Now use the volume constraint again:
$V_0 = \pi r^2 h$
Set equal:
$\pi r^2 h = 2\pi r^3$
Cancel $\pi r^2$:
$h = 2r$

5) Interpret
The cylinder with minimum surface area for a fixed volume satisfies $h = 2r$ (height equals diameter).

Notice how the algebra was manageable only after reducing to one variable.

Example 3: Closest point on a curve (distance minimization)

Find the point on the curve
$y = x^2$
closest to the point $(0,1)$.

1) Choose what to minimize
Distance from $(x, x^2)$ to $(0,1)$ is:
$D = \sqrt{(x-0)^2 + (x^2-1)^2}$
Minimizing $D$ is equivalent to minimizing $D^2$ (because square root is increasing for nonnegative inputs):
$D^2 = x^2 + (x^2 - 1)^2$
This is a common trick because it avoids messy square roots.

2) Objective function
$Q(x) = x^2 + (x^2 - 1)^2$
Expand:
$(x^2 - 1)^2 = x^4 - 2x^2 + 1$
So:
$Q(x) = x^2 + x^4 - 2x^2 + 1 = x^4 - x^2 + 1$

3) Differentiate
$Q'(x) = 4x^3 - 2x$
Set to zero:
$4x^3 - 2x = 0$
Factor:
$2x(2x^2 - 1) = 0$
So:
$x = 0$
$2x^2 - 1 = 0$
$x^2 = \frac{1}{2}$
$x = \pm \frac{1}{\sqrt{2}}$

4) Compare values (absolute min over all real numbers)
Evaluate $Q$:

• $Q(0)=1$
• If $x^2=\frac{1}{2}$ then $x^4=\frac{1}{4}$, so:
  $Q = \frac{1}{4} - \frac{1}{2} + 1 = \frac{3}{4}$
  Thus the minimum occurs at:
  $x = \pm \frac{1}{\sqrt{2}}$
  Corresponding $y$ values:
  $y = x^2 = \frac{1}{2}$
  So the closest points are:
  $\left(\frac{1}{\sqrt{2}}, \frac{1}{2}\right), \left(-\frac{1}{\sqrt{2}}, \frac{1}{2}\right)$

Common traps in optimization (and how to avoid them)

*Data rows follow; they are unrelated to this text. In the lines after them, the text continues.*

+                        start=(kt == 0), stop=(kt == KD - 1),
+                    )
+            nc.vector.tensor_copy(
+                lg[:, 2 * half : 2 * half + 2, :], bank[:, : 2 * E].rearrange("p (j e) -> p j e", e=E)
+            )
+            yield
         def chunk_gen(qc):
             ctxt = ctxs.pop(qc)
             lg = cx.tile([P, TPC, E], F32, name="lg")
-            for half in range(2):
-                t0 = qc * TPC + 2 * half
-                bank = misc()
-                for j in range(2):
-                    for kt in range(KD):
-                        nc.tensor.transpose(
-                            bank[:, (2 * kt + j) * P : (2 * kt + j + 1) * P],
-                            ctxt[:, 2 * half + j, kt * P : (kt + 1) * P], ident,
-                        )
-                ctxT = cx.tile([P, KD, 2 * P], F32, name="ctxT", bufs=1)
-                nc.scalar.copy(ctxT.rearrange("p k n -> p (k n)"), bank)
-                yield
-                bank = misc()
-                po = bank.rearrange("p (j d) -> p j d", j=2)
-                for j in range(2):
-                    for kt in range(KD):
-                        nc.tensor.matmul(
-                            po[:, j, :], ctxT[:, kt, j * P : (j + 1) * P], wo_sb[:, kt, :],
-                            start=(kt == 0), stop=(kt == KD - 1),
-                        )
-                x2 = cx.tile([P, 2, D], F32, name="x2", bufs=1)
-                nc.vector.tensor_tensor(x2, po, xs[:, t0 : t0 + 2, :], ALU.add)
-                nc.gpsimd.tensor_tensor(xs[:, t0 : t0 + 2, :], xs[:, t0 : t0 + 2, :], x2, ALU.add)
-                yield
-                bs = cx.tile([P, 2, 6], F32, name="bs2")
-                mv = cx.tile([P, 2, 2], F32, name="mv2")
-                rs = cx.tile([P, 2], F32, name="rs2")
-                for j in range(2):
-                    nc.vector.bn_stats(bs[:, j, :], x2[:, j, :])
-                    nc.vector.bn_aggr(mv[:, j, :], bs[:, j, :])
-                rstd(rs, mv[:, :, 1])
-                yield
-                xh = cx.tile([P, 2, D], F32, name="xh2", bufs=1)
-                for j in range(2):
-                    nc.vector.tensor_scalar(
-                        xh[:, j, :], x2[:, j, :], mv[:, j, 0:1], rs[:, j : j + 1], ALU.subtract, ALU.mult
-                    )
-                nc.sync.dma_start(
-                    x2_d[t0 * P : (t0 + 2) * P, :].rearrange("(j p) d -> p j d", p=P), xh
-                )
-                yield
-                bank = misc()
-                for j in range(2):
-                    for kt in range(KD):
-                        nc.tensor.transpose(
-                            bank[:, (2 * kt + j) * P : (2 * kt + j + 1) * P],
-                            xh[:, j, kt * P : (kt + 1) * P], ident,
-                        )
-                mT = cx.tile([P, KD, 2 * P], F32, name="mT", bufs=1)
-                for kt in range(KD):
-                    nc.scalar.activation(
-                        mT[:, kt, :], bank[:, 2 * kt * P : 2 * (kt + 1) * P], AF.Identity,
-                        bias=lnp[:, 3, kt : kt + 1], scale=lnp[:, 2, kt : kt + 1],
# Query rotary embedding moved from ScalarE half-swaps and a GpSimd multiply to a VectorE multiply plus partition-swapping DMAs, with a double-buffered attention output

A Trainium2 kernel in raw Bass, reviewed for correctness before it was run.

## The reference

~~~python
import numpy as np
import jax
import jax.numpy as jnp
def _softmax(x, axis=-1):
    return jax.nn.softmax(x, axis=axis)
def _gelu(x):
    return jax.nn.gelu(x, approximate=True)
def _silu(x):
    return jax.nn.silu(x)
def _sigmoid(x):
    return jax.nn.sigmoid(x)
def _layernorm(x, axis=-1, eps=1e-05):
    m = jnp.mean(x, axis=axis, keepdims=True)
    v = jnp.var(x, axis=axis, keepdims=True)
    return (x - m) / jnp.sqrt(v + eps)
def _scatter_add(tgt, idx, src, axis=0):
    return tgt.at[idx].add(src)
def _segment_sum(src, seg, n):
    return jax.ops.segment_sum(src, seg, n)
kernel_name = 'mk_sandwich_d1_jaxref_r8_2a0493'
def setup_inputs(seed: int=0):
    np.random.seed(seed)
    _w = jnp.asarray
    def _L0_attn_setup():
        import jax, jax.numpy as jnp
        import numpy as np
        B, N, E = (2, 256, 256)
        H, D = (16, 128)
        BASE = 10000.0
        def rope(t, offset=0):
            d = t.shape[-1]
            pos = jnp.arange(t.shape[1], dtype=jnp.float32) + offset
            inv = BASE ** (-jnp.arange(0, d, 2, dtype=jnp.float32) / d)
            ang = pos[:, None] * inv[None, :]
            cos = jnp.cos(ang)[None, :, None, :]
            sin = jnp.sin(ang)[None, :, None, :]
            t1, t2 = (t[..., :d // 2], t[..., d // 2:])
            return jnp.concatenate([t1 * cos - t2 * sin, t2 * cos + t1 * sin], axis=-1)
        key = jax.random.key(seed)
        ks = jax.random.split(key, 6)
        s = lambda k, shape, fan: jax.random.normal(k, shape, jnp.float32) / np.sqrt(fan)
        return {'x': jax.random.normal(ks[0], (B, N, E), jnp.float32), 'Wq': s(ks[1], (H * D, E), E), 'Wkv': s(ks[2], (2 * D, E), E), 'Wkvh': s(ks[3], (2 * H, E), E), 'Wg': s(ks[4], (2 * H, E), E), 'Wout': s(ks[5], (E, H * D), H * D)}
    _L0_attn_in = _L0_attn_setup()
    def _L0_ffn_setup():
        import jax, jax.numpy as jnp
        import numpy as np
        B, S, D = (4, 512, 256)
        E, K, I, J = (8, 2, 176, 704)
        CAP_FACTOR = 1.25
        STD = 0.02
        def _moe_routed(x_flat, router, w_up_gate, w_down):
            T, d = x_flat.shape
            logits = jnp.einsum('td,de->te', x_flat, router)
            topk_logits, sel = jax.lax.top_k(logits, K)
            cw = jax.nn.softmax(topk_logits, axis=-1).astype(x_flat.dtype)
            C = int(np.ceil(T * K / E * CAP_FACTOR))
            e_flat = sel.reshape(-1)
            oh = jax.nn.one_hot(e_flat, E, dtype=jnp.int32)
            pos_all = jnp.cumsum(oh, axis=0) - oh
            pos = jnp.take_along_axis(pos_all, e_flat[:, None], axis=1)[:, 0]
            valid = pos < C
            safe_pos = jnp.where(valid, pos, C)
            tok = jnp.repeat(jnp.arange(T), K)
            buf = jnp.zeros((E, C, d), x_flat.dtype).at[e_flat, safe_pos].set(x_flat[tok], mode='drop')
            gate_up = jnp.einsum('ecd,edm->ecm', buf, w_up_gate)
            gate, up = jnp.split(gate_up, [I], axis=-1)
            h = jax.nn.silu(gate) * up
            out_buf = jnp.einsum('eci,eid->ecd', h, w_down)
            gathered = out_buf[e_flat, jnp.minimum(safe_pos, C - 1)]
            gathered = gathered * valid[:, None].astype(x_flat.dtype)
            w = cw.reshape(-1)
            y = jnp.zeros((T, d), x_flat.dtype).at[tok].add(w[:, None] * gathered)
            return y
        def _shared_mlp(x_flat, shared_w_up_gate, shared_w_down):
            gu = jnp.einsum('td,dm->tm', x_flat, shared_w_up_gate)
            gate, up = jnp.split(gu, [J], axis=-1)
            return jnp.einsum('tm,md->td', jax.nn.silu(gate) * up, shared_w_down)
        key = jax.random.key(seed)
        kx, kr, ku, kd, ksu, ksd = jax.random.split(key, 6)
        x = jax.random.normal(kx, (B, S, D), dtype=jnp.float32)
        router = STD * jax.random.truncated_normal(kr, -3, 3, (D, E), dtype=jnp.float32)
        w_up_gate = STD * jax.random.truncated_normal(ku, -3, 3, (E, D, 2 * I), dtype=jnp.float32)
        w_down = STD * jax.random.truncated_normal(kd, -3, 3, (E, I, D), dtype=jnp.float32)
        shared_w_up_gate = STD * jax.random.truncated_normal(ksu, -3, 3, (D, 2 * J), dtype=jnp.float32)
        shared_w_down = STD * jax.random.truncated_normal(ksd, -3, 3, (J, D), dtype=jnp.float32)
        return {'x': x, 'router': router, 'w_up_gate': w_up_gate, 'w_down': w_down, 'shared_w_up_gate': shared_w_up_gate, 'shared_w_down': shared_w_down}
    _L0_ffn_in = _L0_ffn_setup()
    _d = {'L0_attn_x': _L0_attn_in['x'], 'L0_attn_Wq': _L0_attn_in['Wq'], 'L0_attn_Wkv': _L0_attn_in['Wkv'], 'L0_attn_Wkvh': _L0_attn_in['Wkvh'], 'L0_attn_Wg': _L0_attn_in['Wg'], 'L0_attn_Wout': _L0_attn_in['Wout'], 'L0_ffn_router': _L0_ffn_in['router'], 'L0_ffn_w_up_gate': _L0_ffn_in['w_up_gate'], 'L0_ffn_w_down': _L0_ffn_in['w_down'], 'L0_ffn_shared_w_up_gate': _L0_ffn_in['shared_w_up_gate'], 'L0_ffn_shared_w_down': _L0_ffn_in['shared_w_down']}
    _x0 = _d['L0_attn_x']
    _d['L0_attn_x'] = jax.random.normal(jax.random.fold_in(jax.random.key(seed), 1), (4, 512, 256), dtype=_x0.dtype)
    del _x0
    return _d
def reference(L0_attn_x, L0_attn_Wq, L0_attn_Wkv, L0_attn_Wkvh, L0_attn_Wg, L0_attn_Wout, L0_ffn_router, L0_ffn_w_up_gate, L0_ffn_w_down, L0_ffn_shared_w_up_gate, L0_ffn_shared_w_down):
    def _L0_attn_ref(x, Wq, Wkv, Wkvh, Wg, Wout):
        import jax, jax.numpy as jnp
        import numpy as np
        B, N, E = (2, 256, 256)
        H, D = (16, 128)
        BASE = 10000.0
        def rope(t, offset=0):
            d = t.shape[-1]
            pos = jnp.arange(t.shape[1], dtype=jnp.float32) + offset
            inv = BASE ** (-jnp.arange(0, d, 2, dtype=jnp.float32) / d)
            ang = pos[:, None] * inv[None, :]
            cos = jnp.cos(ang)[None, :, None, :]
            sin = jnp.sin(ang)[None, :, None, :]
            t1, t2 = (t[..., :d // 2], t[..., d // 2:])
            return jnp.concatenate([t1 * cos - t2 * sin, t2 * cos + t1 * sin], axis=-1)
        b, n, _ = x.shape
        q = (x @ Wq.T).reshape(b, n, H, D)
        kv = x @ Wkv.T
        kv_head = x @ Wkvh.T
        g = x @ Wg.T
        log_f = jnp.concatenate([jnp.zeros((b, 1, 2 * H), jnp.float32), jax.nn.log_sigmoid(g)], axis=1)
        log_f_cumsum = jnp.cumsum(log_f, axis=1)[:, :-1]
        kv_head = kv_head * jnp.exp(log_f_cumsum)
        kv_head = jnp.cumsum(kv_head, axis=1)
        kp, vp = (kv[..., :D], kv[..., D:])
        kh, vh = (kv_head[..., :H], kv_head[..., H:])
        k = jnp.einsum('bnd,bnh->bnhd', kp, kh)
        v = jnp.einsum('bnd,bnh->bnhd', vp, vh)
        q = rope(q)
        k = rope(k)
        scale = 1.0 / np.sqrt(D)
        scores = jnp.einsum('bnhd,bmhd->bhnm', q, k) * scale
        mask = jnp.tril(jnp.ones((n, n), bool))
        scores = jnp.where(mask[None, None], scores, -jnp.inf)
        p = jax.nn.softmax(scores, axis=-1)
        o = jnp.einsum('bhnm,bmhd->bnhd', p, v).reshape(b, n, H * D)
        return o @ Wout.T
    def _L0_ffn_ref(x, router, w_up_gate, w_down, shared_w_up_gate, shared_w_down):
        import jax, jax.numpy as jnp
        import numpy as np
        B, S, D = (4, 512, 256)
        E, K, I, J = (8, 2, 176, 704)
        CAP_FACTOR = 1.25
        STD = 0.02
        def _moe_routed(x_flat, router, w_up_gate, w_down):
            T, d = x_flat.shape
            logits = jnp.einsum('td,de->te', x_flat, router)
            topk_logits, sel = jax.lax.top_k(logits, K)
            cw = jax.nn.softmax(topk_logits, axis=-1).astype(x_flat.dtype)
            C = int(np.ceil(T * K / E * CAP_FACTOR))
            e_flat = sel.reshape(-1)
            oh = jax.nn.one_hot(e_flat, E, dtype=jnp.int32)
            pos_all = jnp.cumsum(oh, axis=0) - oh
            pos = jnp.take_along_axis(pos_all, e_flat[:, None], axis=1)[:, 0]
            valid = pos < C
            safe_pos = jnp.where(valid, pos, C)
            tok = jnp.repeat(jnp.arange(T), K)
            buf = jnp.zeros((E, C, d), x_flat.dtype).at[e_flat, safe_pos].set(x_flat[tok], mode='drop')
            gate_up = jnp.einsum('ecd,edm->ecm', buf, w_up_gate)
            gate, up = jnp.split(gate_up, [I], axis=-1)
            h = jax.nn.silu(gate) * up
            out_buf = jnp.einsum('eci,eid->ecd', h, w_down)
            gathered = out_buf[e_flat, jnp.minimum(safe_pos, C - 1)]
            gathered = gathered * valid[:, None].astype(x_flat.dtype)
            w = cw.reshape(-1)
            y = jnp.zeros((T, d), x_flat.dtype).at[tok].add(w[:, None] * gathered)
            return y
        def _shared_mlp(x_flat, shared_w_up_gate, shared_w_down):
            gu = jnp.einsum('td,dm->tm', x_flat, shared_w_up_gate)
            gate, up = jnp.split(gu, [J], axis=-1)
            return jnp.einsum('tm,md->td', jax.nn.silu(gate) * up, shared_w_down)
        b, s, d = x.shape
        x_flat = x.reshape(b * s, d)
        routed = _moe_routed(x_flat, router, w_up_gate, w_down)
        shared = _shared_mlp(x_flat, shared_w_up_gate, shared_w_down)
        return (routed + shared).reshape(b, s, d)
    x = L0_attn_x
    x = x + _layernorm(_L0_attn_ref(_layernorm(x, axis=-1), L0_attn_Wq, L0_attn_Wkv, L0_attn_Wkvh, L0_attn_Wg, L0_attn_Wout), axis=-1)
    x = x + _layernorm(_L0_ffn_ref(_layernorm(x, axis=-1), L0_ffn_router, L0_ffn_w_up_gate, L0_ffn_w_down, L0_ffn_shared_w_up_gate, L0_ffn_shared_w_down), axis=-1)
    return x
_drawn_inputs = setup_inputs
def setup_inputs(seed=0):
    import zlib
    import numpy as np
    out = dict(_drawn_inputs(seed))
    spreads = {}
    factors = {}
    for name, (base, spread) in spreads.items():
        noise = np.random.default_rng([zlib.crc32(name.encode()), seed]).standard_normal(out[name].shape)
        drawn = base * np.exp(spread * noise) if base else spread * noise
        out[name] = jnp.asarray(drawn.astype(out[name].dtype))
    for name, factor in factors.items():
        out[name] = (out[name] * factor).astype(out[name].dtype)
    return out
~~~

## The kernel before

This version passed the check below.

• Optimizing the wrong function: For distance problems, minimizing $D$ vs minimizing $D^2$ gives the same $x$-location, but if you mix them partway through, you can make algebra mistakes. Choose one and stick with it.
• Forgetting endpoints: If the domain is a closed interval (common in geometry with nonnegative dimensions), you must check endpoints for absolute extrema.
• Losing the meaning of the variable: Often you solve for $x$ but the question asks for dimensions, a point, or a maximum value. Always translate back.
• Domain errors: You might find a critical point like $x=-3$, but if $x$ represents a length, it’s invalid.

Exam Focus

• Typical question patterns:
  • “Maximize/minimize area/volume/cost” with a geometric constraint (fixed perimeter, fixed area, given amount of material).
  • “Find dimensions that minimize cost” where different parts have different per-unit costs (leading to a cost function like $C(x)$).
  • Distance minimization (closest point) using $D^2$ to simplify.
• Common mistakes:
  • Differentiating before reducing to one variable, then getting stuck with multiple variables.
  • Finding a critical point but not verifying it’s in the feasible domain (or not comparing with endpoints).
  • Reporting only the critical $x$ value when the prompt asks for the optimized quantity (maximum area, minimum cost, or full dimensions).